In diesen Kontext dürfte deshalb Ulrike Ebi-Kuhns Vorstoß von Dienstagabend zu sehen sein. Sie hatte im Namen der CDU-Fraktion die Einsetzung einer Arbeitsgruppe mit Vertretern aus allen Fraktionen beantragt, um während der Offenlage des Konzeptentwurfes eine Prioritätenliste erstellen zu können. Rat und Verwaltung griffen diesen Vorstoß umgehend auf, und Bürgermeister Tobias Benz kündigte für die zeit der Offenlage des Papiers einen „Workshop für die Gemeinderäte an“.
Hauptumsatzbringer sind die Dorfbewohner selbst
Donato Acocella selbst zeigte sich am Dienstag im Ratsrund von Anfang an versöhnlich. Obwohl er seine berufliche Tätigkeit inzwischen ein stückweit verlagert habe, behalte er das Projekt in Grenzach-Wyhlen sehr gerne. „Und zwar aus Überzeugung“, hielt Acocella fest. Die eine oder andere verbale Spitze in Richtung einzelner Ratsmitglieder konnte er sich dann aber doch nicht verkneifen. Umgekehrt war es allerdings genauso.
Man spürte: Beim Stichwort Einzelhandelskonzept liegt in Grenzach-Wyhlen einfach etwas in der Luft, das „Fass“ von 2014 wollte aber niemand mehr aufmachen. Ob dies nach der Fortschreibung desselben genauso sein wird, kann derzeit noch nicht gesagt werden. Das Ziel der Gemeindeverwaltung, dass in der in Grenzach geplanten Neuen Mitte tatsächlich „zentrenrelevanter“ Einzelhandel angesiedelt werden kann, rückt durch die vom Rat beschlossene Konzeptfortschreibung jedenfalls in greifbare Nähe.

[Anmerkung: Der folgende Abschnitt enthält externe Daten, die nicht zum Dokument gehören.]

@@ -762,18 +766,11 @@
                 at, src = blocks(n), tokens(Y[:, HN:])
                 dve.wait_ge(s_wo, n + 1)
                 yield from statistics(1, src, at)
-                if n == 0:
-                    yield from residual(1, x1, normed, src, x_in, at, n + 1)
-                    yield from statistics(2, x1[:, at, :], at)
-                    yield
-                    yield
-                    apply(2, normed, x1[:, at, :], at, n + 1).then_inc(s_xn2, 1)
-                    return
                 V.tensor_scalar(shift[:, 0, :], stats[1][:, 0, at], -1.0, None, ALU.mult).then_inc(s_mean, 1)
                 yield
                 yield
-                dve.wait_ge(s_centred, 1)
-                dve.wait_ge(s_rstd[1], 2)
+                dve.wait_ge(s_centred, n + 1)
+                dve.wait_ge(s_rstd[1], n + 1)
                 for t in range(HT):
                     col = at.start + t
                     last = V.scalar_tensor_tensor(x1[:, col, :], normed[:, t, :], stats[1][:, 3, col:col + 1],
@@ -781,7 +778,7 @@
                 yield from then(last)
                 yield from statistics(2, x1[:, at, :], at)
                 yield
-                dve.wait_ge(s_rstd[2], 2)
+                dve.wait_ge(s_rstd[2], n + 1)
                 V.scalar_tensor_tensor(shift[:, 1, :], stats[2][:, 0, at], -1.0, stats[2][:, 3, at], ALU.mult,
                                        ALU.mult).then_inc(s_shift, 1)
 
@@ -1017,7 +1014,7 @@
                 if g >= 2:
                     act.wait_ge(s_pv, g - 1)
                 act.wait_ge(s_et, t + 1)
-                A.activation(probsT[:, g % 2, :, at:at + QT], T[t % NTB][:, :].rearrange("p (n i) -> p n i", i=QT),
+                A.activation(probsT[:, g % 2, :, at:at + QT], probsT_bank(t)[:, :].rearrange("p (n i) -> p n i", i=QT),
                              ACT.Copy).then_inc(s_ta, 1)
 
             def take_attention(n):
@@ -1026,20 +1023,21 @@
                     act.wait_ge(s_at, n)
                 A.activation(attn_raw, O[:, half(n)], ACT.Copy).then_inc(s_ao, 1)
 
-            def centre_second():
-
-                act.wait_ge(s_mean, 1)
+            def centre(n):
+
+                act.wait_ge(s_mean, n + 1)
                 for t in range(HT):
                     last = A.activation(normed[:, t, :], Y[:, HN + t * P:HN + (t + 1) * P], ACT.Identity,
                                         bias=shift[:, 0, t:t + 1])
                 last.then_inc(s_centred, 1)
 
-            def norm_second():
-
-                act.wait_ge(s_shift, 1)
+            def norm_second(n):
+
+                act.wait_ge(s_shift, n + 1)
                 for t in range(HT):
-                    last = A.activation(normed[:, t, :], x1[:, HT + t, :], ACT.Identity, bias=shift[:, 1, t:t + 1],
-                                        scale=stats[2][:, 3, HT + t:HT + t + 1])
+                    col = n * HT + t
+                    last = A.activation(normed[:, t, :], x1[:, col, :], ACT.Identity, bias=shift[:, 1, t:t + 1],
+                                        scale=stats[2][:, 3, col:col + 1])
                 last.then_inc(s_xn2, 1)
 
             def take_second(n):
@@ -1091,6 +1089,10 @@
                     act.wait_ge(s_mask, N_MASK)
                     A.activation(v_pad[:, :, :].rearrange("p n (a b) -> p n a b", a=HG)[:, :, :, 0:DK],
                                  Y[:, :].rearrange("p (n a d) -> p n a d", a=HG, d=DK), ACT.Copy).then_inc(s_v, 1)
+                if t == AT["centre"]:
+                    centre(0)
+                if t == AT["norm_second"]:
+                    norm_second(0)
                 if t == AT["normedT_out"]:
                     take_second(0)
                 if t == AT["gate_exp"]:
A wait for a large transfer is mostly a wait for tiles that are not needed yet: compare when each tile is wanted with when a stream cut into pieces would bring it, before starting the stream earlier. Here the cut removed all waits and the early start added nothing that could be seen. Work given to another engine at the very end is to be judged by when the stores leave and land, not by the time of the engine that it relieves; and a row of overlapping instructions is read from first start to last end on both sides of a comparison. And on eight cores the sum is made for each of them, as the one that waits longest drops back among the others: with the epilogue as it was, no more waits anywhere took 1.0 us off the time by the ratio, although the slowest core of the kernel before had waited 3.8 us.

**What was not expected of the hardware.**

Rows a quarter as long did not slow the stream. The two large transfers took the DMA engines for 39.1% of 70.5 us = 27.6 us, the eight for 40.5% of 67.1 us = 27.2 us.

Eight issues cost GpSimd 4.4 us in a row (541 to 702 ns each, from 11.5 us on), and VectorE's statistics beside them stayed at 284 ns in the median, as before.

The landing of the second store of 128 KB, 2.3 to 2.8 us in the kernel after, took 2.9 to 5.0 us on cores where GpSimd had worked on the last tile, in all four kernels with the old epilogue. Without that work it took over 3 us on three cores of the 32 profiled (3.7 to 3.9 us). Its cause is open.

Dabei ist der rechtliche Charakter nicht außer Acht zu lassen: Gemäß Baugesetzbuch handelt es sich bei dem Einzelhandelskonzept um ein sogenanntes städtebauliches Entwicklungskonzept, welches als Grundlage für bauplanungsrechtliche Regelungen dient. Für die Ortsteile Grenzach und Wyhlen regelt es klar die räumlichen Abgrenzungen der jeweiligen zentralen Versorgungsbereiche sowie die Zuordnung von „zentrenrelevanten Sortimenten“. Mit seinem Beschluss, während der Offenlage einen Workshop zu veranstalten, hat sich der Gemeinderat selbst das Instrumentarium in die Hand gegeben, um hier noch gewünschte Anpassungen vorzunehmen.
Acocella rät dem Handel in der Doppelgemeinde in diesem Zusammenhang dazu, sich „auf die Hinterbeine zu stellen“. „Die Betriebe müssen sich noch mehr überlegen, wie sie die Menschen vor Ort modern bedienen.“ Gerade die Coronakrise habe viele Menschen von bestimmten Vorteilen des Onlinekaufs beziehungsweise der Digitalisierung selbst überzeugen können. „Und das wird sich auch nicht mehr ändern“, glaubt der Stadt- und Regionalentwickler. Grenzach-Wyhlen könne als Gemeinde der kurzen Wege durchaus punkten, hielt er fest.
Weitere Informationen: Interessant ist eine im Zuge der Konzeptfortschreibung erfolgte Aufschlüsselung der Herkunft des in Grenzach-Wyhlen im vergangenen Jahr gemachten Umsatzes. Dieser lag bei 92 Millionen Euro und wurde zwischen 54 und 60 Prozent über Kundschaft aus der Gemeinde generiert. Zwischen 38 und 43 Prozent des Umsatzes steuerten die Schweizer Nachbarn bei. Quasi keine Rolle spielten Kunden aus Rheinfelden, Inzlingen, Lörrach und Weil am Rhein: Deren Anteil lag bei jeweils maximal einem Prozent des Gesamtumsatzvolumens.